The Quipping Point

Dear Vatican: It’s Not 1965 Anymore

by Richard Wells March 29, 2010 09:32

No one would accuse the Catholic Church of being the fastest or most innovative corporation in the world.  When you’ve been around for almost 2,000 years, you tend to do things at your own speed. Still, it’s been disheartening (to put it mildly) to see how slowly, awkwardly, and defensively the Church has responded to this latest round of scandal involving its employees accused of molesting customers.
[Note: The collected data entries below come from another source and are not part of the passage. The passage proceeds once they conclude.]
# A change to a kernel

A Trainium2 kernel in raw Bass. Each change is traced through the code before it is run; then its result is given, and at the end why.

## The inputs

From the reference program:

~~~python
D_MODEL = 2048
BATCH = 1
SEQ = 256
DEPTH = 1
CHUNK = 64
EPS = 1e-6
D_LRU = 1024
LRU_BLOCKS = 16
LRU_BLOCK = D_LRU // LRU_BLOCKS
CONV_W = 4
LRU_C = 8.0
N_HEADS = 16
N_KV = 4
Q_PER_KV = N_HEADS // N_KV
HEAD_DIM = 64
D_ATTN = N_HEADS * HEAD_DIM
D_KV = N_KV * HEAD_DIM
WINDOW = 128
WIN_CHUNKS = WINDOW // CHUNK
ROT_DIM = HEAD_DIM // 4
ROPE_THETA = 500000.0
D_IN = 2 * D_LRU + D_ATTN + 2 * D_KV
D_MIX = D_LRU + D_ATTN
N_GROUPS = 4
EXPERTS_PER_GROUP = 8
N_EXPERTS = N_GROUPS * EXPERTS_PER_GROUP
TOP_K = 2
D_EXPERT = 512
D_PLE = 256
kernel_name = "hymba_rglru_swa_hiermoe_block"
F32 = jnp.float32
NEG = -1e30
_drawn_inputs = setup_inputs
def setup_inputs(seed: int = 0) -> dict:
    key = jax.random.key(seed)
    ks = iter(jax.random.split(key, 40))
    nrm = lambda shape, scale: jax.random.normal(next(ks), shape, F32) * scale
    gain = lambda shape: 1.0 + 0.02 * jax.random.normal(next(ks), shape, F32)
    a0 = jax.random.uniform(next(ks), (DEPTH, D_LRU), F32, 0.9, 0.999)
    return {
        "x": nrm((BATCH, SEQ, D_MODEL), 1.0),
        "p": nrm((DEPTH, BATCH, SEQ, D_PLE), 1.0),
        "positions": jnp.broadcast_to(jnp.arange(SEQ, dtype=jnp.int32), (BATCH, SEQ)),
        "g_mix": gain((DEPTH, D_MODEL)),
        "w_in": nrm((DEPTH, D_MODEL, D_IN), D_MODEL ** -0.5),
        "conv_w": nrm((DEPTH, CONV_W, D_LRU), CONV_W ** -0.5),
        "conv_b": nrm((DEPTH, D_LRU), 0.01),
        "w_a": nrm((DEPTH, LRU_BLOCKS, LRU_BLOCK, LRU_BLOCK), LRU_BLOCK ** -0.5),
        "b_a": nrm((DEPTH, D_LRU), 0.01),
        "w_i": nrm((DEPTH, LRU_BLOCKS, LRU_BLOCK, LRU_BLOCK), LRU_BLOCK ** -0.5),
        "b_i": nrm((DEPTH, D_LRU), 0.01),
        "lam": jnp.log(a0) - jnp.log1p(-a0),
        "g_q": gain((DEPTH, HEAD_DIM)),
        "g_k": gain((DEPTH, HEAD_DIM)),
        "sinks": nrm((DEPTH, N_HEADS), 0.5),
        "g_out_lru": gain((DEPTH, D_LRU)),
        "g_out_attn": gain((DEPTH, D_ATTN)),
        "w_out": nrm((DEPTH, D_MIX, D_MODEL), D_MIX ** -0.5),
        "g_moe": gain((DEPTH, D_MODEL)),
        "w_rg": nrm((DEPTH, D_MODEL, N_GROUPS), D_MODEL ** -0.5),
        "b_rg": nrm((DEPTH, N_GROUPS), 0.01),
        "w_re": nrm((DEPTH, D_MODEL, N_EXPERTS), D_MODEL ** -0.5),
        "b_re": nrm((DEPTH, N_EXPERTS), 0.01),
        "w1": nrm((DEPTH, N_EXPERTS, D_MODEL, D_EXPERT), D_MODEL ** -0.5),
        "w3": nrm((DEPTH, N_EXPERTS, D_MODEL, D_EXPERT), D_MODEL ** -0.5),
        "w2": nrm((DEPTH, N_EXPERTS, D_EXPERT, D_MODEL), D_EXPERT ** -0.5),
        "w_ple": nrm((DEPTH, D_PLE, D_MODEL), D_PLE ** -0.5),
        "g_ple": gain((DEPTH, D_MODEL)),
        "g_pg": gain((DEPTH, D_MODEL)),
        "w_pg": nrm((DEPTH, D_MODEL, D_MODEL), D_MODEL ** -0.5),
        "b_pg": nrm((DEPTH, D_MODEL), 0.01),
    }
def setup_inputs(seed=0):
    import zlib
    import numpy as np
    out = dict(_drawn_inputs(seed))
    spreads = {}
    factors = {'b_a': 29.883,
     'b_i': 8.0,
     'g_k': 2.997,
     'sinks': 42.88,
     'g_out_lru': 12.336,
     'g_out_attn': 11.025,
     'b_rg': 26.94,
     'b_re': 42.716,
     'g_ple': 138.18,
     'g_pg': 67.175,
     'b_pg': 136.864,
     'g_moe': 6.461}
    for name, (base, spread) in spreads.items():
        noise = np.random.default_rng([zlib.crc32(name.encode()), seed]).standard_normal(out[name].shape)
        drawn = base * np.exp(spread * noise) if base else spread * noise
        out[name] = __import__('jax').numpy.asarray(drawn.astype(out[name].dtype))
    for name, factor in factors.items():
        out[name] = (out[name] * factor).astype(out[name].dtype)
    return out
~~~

I use the terms “employees” and “customers” to draw an analogy to the business world.  What would the average business do if one of its employees were accused of molesting children? At a minimum, it’s safe to say the employee would be suspended immediately and the business would cooperate with authorities and take steps to compensate the victim, financially or otherwise.  Priests are employees of the Church, and the children and other parishioners they serve are surely customers.  And yet, you’d get a more sincere apology from an airline that lost your bag than it appears victims of abuse are getting from the Church.  Recent pronouncements from the Vatican suggest that it’s the victim of all this negative attention.  Give me a break.

It’s been almost 30 years since the Tylenol poisonings, when Johnson & Johnson turned “crisis communications” into a specialty of corporate public relations.  It’s been 30 years since CNN created 24/7 television media coverage.  And it’s been more than a decade since the Internet made communications virtually instantaneous and gave individuals the power to demand and expect corporate transparency.  Hello, Rome! Obfuscation, equivocation, and corporate paternalism don’t fly any more.

Here’s one rule of crisis communications: get the bad news behind you as quickly as possible. This abuse situation has enveloped the Church for coming on ten years, and if you start counting when some children first complained to the authorities, it’s been over 40 years.

Here’s another rule, not only for crisis communications, but for corporate reputations generally: if you want to avoid scandal, try behaving—and make sure your employees behave—in a manner that is above reproach and that can withstand the inevitable public scrutiny.  Just saying you are doing God’s work doesn’t make it so.